** EXTRACTED DATA follows **

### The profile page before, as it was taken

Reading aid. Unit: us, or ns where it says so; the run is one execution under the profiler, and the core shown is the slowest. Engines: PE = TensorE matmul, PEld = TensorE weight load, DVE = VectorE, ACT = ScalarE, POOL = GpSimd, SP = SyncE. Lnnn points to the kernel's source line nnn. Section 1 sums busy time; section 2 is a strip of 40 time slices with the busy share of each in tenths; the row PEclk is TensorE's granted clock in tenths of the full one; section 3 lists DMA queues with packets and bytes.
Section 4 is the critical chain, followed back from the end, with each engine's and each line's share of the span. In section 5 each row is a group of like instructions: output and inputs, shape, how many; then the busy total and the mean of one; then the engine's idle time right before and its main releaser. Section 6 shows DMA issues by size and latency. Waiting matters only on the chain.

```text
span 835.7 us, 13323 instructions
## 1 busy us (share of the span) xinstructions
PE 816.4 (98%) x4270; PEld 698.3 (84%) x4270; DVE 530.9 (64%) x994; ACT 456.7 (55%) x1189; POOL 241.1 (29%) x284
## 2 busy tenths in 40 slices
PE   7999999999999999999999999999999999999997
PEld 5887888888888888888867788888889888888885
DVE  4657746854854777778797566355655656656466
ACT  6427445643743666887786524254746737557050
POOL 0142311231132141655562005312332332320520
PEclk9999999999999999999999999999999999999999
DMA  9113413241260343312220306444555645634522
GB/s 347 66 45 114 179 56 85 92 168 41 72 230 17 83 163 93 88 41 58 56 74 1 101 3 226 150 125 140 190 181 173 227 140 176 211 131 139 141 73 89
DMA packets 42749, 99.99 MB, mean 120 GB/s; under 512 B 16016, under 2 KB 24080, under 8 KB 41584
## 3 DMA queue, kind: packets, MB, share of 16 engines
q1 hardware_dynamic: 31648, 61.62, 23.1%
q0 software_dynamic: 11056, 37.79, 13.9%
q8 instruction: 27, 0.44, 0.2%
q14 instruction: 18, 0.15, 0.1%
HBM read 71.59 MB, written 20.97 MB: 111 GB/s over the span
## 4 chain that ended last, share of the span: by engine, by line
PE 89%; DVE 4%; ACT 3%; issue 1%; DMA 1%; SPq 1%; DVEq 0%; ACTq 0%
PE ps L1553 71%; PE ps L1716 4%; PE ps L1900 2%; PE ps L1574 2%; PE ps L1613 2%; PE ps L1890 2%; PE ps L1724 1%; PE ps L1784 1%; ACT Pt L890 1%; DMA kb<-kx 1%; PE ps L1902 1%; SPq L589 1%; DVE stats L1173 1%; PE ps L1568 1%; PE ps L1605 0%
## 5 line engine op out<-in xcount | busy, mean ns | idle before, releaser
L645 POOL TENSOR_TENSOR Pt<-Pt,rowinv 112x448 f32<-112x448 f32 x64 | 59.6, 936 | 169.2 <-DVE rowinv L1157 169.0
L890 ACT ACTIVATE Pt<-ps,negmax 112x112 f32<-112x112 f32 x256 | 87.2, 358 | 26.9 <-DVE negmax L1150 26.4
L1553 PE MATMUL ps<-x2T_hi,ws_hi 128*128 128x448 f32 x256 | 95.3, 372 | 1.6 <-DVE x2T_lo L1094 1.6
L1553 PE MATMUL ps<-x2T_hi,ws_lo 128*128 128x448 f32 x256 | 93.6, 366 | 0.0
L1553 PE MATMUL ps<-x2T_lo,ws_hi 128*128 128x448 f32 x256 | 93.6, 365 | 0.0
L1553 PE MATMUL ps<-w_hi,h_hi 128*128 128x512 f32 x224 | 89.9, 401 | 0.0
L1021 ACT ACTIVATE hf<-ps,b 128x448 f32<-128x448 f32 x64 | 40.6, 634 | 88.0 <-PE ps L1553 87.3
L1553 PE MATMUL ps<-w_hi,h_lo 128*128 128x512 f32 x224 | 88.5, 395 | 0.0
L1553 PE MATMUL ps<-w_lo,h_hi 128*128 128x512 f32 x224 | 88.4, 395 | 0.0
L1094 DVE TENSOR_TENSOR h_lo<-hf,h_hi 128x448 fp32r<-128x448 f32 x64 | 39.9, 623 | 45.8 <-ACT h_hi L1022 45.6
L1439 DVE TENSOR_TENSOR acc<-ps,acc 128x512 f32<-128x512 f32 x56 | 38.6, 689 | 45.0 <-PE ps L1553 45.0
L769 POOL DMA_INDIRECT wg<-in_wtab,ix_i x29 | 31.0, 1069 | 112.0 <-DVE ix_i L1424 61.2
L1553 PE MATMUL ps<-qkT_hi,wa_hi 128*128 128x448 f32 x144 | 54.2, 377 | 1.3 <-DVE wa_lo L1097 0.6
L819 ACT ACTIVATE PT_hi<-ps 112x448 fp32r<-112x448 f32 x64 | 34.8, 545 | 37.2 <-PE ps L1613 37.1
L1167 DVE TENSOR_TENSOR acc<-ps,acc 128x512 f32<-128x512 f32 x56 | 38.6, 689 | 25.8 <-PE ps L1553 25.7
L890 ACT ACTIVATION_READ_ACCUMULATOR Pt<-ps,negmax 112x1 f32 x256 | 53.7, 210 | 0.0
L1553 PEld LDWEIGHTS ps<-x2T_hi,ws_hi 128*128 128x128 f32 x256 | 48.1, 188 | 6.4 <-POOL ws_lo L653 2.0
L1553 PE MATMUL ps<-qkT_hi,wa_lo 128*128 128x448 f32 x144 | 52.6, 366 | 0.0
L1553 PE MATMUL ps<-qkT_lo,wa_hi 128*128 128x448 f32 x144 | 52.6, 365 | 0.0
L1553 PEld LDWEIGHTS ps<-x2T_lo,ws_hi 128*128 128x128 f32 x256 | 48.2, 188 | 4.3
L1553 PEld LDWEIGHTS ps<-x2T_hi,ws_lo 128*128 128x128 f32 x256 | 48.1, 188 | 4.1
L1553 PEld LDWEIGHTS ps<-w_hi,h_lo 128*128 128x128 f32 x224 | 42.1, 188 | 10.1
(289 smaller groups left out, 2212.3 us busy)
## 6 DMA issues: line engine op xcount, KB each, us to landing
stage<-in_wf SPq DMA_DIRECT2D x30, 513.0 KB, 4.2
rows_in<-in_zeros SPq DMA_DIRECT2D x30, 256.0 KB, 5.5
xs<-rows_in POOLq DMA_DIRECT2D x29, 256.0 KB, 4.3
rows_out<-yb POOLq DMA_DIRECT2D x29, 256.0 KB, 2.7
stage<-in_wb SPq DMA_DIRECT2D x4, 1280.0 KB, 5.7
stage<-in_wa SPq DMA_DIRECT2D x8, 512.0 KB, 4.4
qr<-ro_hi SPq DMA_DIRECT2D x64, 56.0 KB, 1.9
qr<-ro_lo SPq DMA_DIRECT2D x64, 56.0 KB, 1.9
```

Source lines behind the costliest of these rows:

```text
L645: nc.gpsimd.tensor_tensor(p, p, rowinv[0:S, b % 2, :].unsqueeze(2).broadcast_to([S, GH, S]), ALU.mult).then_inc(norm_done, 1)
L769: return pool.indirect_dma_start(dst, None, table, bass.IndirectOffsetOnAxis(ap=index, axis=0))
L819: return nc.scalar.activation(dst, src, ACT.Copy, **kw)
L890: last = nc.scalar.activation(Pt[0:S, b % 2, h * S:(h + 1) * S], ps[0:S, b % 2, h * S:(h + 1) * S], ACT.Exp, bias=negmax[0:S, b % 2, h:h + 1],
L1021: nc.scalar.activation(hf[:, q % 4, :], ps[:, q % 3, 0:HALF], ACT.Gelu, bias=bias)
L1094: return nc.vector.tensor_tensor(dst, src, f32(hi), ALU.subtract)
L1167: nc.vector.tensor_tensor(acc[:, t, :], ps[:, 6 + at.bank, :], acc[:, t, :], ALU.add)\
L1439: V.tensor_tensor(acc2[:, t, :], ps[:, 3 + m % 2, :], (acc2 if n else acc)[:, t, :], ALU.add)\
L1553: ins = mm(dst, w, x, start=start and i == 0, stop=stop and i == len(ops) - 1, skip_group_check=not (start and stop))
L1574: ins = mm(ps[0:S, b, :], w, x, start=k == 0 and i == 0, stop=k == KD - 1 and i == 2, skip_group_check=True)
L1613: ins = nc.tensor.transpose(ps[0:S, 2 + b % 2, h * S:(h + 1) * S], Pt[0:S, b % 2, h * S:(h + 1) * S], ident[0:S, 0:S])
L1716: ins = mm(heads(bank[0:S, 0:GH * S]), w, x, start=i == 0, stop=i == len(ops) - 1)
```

** End of EXTRACTED DATA **
** EXTRACTED DATA follows **

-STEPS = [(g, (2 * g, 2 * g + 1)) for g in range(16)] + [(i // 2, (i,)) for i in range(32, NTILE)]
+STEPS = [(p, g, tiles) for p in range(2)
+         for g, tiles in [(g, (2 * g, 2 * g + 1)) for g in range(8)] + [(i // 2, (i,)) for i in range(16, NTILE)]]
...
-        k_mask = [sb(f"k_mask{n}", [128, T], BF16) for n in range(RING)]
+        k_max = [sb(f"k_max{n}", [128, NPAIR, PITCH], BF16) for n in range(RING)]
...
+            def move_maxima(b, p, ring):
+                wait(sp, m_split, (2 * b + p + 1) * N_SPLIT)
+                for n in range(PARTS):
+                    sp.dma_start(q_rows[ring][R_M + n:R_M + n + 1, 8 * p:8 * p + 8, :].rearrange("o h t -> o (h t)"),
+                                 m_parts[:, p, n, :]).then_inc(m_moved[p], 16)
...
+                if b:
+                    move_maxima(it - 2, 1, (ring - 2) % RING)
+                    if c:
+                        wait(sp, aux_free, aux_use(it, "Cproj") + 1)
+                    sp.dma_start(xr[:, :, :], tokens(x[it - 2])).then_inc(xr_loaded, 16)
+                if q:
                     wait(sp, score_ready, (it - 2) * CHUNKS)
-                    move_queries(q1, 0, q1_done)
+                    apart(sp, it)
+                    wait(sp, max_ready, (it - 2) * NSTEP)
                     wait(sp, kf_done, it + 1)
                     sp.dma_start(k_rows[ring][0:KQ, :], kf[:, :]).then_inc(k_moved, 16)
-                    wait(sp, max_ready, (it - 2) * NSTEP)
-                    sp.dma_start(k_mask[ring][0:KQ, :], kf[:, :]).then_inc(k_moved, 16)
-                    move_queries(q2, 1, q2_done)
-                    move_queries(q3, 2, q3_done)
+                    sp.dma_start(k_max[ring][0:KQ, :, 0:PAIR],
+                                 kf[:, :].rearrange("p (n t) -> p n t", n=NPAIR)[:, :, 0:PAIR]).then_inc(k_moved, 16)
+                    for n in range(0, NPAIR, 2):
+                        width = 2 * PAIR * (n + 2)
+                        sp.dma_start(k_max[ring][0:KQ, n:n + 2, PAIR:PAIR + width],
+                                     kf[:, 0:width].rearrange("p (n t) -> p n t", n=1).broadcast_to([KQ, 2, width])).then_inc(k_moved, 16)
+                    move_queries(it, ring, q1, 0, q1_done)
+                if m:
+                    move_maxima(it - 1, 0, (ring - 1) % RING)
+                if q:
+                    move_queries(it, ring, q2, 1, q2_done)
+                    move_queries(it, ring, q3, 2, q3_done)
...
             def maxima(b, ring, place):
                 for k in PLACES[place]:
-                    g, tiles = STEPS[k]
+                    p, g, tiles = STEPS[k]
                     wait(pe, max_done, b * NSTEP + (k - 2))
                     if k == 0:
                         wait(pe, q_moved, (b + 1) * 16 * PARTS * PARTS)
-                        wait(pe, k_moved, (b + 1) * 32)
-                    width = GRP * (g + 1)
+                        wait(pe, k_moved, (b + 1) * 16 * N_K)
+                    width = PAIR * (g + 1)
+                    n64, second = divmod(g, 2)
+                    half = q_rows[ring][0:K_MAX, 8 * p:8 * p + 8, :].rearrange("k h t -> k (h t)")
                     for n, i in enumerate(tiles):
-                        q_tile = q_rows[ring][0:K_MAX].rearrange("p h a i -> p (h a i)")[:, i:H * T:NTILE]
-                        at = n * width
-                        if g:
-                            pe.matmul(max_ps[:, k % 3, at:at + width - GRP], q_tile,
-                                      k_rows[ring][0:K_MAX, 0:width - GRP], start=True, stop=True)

** End of EXTRACTED DATA **

* ACTION ITEM *
For each line of the entries that includes "under", show that line.

* COMPLETED EXERCISE *
Reading aid. Unit: us, or ns where it says so; the run is one execution under the profiler, and the core shown is the slowest. Engines: PE = TensorE matmul, PEld = TensorE weight load, DVE = VectorE, ACT = ScalarE, POOL = GpSimd, SP = SyncE. Lnnn points to the kernel's source line nnn. Section 1 sums busy time; section 2 is a strip of 40 time slices with the busy share of each in tenths; the row PEclk is TensorE's granted clock in tenths of the full one; section 3 lists DMA queues with packets and bytes.
DMA packets 42749, 99.99 MB, mean 120 GB/s; under 512 B 16016, under 2 KB 24080, under 8 KB 41584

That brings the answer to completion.